- [What to work on] Starting at the line below holding "b=4, j=J)[:, j])" and stopping at the line holding "n in range(2", print every line exactly, both ends included, and leave the rest out.
(Records for processing Opens)
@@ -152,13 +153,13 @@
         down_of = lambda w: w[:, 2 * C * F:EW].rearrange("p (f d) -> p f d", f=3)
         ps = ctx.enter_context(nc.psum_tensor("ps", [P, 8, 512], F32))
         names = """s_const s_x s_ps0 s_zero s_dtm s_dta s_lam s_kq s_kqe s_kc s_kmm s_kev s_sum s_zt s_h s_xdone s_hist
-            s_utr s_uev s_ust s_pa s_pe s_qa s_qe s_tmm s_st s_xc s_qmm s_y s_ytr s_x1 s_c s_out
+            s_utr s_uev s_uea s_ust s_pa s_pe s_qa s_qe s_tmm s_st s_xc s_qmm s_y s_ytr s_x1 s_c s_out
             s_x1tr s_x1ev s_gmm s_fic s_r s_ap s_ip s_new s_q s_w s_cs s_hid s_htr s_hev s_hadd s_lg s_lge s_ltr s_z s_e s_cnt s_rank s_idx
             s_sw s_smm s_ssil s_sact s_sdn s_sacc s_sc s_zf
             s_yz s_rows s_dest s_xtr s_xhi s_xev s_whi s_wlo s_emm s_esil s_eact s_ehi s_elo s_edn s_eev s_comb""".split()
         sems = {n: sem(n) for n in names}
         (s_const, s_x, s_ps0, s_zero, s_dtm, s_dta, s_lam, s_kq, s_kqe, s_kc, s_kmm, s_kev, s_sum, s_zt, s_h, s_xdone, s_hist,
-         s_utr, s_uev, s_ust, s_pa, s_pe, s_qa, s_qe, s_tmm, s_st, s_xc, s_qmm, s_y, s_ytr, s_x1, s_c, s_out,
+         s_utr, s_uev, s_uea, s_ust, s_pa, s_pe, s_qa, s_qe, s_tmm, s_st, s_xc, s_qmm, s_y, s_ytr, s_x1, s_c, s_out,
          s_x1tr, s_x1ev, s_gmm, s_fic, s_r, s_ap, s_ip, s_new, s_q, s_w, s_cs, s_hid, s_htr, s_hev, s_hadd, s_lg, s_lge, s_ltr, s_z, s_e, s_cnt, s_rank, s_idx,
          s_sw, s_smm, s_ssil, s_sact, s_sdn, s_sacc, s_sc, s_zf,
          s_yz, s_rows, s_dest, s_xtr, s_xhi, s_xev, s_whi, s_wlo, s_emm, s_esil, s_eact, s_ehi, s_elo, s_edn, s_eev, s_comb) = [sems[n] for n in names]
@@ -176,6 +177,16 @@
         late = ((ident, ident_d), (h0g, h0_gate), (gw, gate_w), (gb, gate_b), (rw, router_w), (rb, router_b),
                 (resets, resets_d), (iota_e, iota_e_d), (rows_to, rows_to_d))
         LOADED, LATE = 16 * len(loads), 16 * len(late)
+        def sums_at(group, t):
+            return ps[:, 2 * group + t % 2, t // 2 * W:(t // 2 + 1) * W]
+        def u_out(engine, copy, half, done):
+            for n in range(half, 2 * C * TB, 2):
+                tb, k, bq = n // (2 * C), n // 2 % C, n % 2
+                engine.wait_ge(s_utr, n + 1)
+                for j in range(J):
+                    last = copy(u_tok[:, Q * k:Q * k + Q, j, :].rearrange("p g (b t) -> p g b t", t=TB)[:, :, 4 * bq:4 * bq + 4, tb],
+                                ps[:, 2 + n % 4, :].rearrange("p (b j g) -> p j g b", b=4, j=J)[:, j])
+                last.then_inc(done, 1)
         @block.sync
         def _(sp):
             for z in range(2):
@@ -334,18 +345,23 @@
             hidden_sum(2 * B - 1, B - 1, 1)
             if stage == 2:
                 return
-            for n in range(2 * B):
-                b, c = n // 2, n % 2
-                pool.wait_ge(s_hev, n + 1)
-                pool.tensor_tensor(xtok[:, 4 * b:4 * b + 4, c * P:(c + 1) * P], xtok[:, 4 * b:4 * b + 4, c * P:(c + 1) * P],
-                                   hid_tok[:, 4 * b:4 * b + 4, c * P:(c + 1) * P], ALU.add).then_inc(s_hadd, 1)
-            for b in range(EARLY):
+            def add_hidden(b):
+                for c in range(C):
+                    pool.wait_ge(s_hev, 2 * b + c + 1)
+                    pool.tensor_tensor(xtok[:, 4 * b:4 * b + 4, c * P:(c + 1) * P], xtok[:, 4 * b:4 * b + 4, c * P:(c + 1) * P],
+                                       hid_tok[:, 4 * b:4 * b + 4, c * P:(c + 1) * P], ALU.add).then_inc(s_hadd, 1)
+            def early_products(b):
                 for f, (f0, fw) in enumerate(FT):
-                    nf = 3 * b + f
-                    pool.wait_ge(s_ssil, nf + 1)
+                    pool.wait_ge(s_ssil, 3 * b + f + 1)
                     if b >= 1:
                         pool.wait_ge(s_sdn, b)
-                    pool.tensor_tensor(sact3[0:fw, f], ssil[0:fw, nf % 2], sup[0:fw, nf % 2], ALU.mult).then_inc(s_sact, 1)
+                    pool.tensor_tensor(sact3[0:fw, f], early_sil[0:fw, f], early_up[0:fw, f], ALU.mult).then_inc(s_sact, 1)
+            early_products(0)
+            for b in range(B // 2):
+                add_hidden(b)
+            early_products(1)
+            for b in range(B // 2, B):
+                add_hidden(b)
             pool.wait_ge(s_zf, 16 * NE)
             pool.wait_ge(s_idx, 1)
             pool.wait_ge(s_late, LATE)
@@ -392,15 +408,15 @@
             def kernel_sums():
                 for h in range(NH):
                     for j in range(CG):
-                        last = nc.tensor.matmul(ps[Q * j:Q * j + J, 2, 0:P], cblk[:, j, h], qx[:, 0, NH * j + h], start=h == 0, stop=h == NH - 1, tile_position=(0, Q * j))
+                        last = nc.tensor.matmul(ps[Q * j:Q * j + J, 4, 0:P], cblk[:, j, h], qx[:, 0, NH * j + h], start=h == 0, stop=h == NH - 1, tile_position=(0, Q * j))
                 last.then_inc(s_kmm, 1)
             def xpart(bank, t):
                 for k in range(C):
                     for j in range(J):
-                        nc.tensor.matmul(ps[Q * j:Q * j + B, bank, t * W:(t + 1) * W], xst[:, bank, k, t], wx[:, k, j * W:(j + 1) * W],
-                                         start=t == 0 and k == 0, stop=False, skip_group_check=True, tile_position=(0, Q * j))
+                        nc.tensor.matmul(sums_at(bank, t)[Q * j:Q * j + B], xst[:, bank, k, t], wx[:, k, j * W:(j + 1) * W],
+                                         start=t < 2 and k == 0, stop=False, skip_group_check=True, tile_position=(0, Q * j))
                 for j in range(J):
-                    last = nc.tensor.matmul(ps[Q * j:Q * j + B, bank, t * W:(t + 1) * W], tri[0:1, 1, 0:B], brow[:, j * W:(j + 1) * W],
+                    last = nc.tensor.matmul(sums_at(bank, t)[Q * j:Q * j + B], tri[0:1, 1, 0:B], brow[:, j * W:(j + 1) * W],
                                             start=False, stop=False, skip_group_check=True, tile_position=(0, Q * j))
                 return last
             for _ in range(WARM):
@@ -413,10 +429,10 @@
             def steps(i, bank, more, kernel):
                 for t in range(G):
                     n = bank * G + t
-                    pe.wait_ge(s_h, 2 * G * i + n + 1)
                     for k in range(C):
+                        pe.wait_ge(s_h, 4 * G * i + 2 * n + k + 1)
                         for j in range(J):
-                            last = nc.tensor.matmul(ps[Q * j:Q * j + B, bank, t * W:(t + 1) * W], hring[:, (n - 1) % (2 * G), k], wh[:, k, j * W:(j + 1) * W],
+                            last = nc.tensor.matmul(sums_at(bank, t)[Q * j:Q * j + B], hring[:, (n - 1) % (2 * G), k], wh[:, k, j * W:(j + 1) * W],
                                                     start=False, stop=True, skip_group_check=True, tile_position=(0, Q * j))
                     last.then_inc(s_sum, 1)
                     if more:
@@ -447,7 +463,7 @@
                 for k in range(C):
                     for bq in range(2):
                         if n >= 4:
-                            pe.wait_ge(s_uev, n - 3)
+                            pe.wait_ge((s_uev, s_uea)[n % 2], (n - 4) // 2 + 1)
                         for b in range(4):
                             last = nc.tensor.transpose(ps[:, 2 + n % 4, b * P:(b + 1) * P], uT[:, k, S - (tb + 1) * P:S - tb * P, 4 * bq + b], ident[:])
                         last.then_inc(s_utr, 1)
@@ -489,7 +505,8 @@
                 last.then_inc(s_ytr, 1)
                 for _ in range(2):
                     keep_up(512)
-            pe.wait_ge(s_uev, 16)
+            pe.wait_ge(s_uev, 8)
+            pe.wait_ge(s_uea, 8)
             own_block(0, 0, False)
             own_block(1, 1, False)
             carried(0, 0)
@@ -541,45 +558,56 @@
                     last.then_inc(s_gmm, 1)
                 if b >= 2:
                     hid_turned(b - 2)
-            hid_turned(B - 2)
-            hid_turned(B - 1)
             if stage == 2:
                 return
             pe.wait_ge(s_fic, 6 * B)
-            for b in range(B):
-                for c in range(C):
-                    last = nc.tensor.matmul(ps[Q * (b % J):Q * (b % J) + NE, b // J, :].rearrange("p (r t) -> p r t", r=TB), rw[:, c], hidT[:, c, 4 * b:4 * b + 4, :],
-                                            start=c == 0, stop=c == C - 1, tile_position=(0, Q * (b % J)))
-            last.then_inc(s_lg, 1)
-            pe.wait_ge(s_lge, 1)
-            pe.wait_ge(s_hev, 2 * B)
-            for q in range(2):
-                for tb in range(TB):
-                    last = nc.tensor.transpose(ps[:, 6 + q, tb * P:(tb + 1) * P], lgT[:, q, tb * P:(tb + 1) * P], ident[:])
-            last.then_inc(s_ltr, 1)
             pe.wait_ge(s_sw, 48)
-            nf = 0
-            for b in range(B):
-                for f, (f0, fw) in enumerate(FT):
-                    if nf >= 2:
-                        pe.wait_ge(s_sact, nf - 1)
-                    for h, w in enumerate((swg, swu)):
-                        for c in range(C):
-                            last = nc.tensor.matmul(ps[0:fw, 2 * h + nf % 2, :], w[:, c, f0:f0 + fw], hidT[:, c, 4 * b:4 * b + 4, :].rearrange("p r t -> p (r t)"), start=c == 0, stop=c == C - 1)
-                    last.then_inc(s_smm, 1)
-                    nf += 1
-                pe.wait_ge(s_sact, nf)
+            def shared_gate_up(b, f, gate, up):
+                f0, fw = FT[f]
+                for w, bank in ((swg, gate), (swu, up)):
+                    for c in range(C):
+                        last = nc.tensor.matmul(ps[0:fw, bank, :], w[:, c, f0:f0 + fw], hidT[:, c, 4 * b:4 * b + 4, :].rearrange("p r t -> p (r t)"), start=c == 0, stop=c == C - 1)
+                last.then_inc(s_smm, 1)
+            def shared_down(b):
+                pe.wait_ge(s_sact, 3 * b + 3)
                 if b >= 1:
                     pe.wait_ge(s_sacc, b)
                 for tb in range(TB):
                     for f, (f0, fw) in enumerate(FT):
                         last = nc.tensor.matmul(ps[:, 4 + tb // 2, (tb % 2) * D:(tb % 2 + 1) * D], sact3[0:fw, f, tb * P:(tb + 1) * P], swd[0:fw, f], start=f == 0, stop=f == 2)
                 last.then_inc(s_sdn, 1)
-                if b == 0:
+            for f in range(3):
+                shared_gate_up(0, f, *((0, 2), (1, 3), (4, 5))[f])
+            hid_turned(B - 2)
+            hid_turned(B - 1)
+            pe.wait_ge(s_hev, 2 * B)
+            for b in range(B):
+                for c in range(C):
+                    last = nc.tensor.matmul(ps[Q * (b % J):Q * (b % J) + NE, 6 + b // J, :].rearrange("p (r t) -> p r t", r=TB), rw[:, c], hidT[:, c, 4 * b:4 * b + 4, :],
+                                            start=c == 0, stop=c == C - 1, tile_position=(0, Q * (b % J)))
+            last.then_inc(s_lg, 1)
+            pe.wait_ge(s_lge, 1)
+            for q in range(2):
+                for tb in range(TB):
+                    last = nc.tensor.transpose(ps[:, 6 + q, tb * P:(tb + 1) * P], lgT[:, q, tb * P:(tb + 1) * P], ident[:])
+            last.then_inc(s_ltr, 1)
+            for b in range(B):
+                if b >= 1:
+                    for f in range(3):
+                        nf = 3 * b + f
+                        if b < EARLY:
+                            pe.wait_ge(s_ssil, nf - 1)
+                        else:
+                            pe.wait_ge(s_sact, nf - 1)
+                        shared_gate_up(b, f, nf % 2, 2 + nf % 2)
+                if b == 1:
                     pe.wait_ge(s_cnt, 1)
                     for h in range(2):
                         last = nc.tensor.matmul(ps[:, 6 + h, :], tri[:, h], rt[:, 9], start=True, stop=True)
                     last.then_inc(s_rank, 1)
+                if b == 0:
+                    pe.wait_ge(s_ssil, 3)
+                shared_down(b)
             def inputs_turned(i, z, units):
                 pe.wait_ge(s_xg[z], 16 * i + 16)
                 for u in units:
(Records for processing Closes)
- [Response area]
+                                ps[:, 2 + n % 4, :].rearrange("p (b j g) -> p j g b", b=4, j=J)[:, j])
+                last.then_inc(done, 1)
         @block.sync
         def _(sp):
             for z in range(2):
@@ -334,18 +345,23 @@
             hidden_sum(2 * B - 1, B - 1, 1)
             if stage == 2:
                 return
-            for n in range(2 * B):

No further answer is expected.